An influential investor group has written to more than 60 publicly listed companies with only a single female director, including Domino’s Pizza and JD Sports, raising concerns over a lack of gender diversity and warning of a backlash if progress is stalled.
The Investment Association (IA), which represents 250 firms with £7.7tn in assets under management, has joined up with the Hampton-Alexander review team to criticise FTSE 350 firms with “one and done” boardrooms that have a single female board member.
Domino’s Pizza Group; JD Sports Fashion; the pubs group Greene King, owner of the Wagamama and Garfunkel’s restaurant chains; and the gambling company 888 Holdings are among the 66 firms to receive the letter, having been singled out in the latest Hampton-Alexander review in November.
A further three companies with all-male boards – the property firm Daejan Holdings, Millennium & Copthorne Hotels and TR Property Investment Trust – have also received the letter.

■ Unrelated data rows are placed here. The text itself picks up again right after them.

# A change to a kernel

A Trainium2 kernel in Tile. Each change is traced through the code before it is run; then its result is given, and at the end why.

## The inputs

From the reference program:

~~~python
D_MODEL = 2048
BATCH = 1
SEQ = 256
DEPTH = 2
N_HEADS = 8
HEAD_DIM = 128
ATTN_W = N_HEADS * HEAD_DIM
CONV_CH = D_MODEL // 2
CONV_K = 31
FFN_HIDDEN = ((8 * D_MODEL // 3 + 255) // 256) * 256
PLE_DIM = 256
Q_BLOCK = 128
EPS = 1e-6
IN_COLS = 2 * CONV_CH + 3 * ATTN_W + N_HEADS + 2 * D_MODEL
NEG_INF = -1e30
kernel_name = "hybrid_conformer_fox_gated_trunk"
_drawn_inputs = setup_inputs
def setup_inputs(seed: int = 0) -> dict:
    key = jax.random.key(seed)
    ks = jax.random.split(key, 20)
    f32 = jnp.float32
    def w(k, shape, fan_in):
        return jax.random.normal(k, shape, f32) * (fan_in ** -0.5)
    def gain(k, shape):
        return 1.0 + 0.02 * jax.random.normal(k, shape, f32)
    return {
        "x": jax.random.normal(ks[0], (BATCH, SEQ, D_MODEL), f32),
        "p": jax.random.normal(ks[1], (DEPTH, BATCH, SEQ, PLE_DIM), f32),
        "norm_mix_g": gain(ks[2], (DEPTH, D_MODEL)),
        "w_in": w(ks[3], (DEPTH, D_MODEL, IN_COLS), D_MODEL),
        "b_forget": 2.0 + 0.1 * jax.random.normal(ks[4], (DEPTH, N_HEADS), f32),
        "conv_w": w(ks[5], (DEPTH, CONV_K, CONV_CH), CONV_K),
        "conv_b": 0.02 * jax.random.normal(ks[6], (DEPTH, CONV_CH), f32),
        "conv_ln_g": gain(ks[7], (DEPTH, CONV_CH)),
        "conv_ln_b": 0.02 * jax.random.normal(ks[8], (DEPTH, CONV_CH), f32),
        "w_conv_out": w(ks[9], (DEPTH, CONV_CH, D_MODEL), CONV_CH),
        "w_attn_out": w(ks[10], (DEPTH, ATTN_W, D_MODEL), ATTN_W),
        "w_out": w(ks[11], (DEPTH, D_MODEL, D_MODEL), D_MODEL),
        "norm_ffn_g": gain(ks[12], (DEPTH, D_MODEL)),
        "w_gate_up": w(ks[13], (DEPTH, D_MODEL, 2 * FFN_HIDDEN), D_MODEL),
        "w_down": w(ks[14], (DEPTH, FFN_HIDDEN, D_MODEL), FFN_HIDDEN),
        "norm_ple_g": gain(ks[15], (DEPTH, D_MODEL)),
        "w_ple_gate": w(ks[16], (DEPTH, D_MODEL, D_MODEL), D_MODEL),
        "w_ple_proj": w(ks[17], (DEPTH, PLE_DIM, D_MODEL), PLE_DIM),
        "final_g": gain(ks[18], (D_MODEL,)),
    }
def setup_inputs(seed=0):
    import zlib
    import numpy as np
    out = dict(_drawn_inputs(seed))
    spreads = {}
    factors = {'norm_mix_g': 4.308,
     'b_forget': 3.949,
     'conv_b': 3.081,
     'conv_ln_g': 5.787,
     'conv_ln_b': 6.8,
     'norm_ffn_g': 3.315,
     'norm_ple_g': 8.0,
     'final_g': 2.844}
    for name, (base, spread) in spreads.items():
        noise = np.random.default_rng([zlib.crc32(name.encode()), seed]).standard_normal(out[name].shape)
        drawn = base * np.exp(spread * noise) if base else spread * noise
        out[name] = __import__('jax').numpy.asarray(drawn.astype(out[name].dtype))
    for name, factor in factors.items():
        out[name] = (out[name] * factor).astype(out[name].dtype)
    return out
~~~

Targets set by the government-commissioned Hampton-Alexander review aim for women to make up at least 33% of FTSE 350 boards and leadership teams by 2020. “Investors consider diversity to be a critical issue for business success,” the letter said.

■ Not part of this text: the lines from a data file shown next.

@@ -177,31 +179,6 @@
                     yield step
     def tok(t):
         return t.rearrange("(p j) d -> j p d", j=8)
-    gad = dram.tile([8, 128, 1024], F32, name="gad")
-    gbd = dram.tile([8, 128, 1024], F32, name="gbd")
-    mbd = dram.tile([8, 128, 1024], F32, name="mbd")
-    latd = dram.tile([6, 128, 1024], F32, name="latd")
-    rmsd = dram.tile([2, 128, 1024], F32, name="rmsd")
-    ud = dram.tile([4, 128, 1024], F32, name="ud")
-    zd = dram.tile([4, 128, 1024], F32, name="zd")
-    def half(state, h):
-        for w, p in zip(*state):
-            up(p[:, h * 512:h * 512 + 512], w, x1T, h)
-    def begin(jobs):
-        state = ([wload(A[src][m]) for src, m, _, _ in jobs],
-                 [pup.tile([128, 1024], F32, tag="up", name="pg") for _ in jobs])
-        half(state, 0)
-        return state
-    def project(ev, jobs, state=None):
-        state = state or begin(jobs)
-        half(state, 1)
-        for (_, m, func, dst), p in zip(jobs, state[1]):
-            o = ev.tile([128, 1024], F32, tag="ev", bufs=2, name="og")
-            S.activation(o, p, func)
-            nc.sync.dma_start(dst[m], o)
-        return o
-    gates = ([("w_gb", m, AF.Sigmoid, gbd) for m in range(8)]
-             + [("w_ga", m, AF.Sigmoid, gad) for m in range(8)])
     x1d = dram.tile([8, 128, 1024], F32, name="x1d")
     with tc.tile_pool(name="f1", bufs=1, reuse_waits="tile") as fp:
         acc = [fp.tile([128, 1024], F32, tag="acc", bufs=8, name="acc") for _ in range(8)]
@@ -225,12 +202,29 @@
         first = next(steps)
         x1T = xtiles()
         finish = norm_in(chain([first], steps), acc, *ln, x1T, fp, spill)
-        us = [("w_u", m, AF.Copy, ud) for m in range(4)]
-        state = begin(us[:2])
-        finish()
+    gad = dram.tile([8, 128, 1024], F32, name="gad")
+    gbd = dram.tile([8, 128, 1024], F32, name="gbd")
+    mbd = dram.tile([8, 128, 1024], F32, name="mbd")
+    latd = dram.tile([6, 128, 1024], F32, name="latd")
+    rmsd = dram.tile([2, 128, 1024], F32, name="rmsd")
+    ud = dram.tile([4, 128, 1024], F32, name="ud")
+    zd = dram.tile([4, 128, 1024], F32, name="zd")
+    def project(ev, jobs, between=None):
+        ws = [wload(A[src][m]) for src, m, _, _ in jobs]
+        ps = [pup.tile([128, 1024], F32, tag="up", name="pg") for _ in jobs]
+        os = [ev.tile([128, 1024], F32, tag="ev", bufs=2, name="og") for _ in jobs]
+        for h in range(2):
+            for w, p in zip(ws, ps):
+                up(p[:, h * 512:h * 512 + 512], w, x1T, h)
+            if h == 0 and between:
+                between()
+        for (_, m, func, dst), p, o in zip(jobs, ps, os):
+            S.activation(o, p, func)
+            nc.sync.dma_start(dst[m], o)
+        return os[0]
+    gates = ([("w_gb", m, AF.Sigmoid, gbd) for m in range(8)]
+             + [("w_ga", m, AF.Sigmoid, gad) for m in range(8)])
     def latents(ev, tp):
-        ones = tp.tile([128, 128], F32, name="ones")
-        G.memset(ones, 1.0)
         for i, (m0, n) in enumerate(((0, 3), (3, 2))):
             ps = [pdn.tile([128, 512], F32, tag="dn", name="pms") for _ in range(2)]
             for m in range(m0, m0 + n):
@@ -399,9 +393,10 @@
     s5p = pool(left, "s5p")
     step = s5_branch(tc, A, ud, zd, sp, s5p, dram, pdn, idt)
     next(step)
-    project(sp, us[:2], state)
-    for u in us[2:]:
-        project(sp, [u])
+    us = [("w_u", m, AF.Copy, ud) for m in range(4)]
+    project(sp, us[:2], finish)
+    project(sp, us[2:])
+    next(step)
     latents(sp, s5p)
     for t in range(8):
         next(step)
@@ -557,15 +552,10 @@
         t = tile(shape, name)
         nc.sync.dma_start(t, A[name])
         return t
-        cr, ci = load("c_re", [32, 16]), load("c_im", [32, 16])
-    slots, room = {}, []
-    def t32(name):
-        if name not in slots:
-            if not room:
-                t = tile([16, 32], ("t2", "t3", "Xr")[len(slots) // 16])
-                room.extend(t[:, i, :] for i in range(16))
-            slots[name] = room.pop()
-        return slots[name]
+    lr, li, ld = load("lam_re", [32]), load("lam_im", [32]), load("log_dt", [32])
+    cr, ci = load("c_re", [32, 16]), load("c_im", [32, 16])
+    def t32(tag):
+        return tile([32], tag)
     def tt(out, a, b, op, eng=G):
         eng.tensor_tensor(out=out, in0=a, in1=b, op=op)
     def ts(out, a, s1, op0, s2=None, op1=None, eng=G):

Chris Cummings, the IA’s CEO, said: “Investors have been consistently clear that they want to see greater diversity in the boardroom so it is totally unacceptable that one in five of the UK’s biggest companies are falling so far short. Companies must do more than take the tokenistic step of appointing just one woman to their board and consider that job done.
“There is also compelling evidence that boards with greater gender balance outperform their less-diverse peers. These companies must up their game and explain clearly how they are planning to meet the Hampton-Alexander targets, or risk investor dissent at their AGM.”

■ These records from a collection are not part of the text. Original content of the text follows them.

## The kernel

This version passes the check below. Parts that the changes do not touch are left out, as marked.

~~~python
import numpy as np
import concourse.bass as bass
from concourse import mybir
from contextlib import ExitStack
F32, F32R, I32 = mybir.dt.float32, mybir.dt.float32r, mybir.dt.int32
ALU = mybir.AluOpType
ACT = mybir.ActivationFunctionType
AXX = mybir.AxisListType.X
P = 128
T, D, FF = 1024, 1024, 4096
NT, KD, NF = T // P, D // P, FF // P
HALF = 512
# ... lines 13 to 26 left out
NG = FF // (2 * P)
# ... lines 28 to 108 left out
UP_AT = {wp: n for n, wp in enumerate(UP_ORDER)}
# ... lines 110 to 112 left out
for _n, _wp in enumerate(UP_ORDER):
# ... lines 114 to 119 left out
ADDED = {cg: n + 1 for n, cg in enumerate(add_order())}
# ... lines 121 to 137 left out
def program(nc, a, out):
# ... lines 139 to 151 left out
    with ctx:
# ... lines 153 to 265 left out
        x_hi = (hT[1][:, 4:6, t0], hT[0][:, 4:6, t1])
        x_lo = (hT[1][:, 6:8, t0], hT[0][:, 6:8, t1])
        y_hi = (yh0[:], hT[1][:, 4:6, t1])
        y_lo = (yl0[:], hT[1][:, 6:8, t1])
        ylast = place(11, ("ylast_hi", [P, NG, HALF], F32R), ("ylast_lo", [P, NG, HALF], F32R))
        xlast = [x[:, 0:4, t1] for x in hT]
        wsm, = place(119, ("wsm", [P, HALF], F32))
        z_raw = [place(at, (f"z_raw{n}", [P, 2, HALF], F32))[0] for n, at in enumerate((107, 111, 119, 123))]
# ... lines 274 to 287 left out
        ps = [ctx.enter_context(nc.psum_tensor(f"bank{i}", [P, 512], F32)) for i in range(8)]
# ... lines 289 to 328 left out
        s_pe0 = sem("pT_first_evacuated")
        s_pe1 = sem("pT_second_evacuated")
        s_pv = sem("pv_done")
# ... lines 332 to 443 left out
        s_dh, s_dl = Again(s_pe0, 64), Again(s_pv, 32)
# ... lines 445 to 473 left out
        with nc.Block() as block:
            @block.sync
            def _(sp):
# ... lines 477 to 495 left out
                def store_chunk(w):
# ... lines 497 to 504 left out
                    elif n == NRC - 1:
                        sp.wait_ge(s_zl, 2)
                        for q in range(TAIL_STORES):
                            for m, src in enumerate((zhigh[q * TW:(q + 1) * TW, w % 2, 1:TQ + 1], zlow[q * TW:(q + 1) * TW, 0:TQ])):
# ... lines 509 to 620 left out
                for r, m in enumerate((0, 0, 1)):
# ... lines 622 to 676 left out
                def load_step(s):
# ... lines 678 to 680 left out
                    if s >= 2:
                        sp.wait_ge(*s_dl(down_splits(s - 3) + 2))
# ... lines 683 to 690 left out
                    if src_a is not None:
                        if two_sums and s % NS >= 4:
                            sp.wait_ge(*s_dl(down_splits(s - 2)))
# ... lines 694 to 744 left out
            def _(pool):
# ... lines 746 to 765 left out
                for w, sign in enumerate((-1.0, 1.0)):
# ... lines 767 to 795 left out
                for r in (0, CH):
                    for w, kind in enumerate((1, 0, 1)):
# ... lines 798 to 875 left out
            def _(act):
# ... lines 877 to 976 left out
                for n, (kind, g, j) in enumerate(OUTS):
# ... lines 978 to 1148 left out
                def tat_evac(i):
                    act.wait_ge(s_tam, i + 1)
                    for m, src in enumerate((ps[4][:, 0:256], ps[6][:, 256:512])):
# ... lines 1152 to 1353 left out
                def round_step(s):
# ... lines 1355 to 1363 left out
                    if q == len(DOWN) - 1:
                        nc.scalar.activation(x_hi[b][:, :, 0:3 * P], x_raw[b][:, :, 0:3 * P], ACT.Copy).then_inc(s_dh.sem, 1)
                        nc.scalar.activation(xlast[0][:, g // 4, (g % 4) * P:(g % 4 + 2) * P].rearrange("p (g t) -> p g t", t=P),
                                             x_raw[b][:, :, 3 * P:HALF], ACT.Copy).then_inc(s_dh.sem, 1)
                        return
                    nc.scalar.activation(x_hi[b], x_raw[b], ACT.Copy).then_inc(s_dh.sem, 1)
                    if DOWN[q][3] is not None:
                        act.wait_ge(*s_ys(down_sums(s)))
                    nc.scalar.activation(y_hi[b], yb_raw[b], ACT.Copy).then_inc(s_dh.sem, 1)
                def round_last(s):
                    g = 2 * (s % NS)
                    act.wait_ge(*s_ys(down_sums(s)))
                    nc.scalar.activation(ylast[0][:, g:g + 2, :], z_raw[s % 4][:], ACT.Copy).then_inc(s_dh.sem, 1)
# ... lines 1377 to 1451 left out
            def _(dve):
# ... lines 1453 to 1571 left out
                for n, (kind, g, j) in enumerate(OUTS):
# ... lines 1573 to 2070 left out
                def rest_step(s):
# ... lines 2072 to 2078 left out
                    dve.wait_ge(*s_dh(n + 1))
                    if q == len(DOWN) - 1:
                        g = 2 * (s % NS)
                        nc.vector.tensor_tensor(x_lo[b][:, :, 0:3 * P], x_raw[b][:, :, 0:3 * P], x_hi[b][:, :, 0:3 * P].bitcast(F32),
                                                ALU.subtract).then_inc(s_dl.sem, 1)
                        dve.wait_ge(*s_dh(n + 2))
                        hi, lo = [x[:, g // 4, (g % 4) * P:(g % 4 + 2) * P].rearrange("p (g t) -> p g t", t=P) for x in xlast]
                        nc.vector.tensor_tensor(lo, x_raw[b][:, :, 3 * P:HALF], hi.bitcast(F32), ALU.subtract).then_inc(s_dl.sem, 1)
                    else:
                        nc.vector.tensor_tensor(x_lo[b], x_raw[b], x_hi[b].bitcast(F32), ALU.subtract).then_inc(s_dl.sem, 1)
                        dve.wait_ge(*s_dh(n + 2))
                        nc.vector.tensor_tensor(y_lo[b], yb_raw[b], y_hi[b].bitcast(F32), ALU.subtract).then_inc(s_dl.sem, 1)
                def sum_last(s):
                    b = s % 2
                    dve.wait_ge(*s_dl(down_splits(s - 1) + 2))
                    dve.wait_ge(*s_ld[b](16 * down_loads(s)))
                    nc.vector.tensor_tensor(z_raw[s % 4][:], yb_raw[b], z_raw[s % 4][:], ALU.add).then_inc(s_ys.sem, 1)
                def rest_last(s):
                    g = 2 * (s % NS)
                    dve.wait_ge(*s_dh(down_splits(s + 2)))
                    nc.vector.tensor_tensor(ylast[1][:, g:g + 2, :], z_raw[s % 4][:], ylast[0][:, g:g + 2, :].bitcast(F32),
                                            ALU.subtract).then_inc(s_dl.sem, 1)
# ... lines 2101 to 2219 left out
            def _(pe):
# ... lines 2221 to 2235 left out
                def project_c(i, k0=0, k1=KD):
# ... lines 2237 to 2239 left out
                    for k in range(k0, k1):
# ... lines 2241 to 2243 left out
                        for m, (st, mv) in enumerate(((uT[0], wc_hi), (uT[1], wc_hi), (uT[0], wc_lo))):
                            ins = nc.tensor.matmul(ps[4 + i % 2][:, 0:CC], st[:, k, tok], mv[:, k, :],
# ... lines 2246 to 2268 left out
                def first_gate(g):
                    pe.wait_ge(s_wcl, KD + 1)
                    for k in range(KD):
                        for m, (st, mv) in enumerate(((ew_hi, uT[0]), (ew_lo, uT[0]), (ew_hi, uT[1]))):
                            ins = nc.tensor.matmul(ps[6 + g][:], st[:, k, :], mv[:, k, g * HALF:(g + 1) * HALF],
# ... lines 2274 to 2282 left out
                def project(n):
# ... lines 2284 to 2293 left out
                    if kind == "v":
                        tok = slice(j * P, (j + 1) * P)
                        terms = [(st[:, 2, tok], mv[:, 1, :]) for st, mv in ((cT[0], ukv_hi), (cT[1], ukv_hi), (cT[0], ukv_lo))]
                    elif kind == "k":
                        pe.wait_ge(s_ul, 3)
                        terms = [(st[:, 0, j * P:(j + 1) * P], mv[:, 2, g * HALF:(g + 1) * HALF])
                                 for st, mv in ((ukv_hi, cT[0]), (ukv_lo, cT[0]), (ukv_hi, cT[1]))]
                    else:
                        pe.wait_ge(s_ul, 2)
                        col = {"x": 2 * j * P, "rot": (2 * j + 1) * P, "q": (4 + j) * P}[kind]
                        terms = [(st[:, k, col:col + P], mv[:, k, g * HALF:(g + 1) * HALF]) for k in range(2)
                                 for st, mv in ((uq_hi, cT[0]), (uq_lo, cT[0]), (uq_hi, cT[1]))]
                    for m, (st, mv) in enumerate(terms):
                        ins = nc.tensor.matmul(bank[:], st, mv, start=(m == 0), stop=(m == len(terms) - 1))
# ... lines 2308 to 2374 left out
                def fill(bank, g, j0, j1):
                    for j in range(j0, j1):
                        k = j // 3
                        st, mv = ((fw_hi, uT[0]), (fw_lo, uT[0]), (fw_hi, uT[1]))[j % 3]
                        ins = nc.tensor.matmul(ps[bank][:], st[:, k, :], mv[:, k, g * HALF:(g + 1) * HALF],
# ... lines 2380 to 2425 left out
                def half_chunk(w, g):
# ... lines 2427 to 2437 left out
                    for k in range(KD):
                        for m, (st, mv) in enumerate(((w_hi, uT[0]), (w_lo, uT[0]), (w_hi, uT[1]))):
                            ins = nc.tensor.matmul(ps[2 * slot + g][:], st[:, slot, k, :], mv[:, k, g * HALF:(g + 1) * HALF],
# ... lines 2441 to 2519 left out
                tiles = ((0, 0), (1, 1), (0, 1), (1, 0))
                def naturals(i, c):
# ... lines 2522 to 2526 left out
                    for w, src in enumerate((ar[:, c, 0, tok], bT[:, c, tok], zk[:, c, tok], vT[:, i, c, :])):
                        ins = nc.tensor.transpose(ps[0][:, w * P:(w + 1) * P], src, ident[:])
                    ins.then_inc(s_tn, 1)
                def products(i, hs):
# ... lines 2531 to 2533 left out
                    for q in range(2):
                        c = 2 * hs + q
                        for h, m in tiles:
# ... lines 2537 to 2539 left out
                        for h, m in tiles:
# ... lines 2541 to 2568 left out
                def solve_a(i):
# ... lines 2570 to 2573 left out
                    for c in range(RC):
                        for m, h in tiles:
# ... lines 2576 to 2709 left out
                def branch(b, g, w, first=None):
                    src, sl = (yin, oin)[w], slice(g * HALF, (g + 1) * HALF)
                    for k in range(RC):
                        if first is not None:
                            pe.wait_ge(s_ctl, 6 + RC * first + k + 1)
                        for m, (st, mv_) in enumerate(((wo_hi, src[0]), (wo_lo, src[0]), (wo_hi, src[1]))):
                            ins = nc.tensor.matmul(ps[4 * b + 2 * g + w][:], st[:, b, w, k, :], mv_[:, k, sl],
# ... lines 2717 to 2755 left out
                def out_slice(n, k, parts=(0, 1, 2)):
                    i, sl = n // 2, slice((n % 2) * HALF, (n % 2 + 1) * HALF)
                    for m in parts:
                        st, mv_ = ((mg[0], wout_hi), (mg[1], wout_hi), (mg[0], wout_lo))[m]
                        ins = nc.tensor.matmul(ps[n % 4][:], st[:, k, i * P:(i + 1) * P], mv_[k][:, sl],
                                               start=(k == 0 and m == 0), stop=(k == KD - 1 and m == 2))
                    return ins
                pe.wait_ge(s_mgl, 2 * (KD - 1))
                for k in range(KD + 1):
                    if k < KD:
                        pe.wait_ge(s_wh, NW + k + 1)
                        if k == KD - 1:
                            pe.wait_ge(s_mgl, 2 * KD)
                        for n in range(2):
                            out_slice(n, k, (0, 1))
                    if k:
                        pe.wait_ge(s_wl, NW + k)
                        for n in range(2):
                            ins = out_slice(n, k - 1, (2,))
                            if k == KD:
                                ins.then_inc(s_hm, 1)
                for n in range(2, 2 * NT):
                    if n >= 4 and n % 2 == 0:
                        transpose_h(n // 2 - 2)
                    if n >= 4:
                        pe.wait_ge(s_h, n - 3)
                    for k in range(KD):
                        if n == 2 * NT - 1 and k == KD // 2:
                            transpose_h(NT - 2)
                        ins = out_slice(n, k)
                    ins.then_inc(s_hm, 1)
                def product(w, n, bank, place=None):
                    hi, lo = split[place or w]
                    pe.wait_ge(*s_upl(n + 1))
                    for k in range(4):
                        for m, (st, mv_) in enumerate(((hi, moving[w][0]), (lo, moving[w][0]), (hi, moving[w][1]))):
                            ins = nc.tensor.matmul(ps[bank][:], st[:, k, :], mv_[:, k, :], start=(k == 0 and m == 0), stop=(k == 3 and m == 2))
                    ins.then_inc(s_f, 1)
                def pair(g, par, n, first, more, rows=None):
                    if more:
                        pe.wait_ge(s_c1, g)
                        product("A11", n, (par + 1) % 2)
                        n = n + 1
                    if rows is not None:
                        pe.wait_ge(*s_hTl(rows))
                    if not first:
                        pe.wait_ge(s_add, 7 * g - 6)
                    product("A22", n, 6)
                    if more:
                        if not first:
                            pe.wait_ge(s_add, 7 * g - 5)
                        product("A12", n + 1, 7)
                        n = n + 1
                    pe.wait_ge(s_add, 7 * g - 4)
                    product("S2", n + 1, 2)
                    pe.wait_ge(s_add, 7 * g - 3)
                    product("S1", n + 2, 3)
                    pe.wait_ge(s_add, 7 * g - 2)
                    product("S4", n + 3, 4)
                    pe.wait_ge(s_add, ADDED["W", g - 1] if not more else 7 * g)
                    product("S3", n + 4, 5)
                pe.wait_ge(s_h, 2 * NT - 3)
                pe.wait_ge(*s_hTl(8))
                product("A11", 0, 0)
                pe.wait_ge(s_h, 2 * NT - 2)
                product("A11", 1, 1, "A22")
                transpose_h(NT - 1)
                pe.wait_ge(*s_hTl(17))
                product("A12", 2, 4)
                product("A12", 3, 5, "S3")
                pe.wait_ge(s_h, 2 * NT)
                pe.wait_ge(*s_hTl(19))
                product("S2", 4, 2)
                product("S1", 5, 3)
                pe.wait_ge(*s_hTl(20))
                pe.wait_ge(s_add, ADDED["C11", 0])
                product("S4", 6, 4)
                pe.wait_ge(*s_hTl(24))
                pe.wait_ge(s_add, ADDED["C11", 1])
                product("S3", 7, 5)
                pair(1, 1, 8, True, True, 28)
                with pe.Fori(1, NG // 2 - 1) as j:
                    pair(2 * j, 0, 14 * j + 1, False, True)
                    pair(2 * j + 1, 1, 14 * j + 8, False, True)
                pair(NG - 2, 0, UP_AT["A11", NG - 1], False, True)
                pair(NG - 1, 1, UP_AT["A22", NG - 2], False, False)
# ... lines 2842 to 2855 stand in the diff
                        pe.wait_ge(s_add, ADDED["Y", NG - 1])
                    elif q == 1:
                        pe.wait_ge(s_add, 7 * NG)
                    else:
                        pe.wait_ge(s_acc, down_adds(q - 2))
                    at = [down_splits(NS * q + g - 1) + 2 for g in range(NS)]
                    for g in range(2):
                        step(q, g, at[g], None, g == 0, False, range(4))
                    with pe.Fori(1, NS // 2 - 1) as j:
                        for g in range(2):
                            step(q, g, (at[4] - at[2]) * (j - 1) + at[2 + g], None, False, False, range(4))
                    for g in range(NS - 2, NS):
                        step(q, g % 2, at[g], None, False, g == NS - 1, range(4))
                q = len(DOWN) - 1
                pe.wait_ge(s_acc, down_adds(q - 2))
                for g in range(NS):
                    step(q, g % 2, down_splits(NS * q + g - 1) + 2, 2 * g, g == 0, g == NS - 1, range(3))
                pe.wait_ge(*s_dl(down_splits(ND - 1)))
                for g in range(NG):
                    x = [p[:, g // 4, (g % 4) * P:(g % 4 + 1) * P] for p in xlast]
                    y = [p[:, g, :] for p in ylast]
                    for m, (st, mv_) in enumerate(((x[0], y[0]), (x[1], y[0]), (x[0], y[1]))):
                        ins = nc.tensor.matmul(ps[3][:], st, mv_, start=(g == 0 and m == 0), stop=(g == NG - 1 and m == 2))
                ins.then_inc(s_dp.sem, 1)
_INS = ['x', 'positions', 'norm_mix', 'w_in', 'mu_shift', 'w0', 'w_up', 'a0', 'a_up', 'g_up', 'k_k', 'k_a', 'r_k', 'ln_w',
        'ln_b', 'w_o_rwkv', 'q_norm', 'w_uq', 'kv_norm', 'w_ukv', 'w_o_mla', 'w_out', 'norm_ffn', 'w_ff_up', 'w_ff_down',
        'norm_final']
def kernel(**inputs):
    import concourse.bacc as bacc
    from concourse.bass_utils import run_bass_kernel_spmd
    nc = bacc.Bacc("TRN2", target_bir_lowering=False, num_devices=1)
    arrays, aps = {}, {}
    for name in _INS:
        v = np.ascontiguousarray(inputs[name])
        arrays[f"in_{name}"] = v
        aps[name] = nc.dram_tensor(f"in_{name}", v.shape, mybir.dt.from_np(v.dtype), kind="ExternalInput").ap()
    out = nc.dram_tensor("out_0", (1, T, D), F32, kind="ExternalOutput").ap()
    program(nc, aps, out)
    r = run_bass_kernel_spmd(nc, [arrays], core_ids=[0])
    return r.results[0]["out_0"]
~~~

The IA has already pledged that its Institutional Voter Information Service will give a “red top” or highest warning level to firms that fail to address a lack of female representation. It says those issues “will also be noted against the re-election of the chair of the nominations committee” ahead of each company’s annual general meeting.
The shareholder advisory firm Glass Lewis has historically taken aim at nomination committee heads and voted against their re-election if they continued to be led by all-male boards.
But Martin Garcia Mortell, Glass Lewis’s director of research for the UK and Europe, told the Guardian earlier this month that attention would be turned to boards with only one woman among senior ranks.
The IA and Hampton-Alexander team are now urging dozens of firms, including Acacia Mining, the online gambling group 888 Holdings and the Frankie and Benny’s owner, Restaurant Group, to draw up a clear roadmap for how they plan to address the gender imbalance.
The letter said: “We would like you to set out how you intend to make genuine progress to improving board diversity. We therefore ask you to set out what actions the board is taking to ensure that substantial progress is made to meet the Hampton-Alexander 2020 targets.”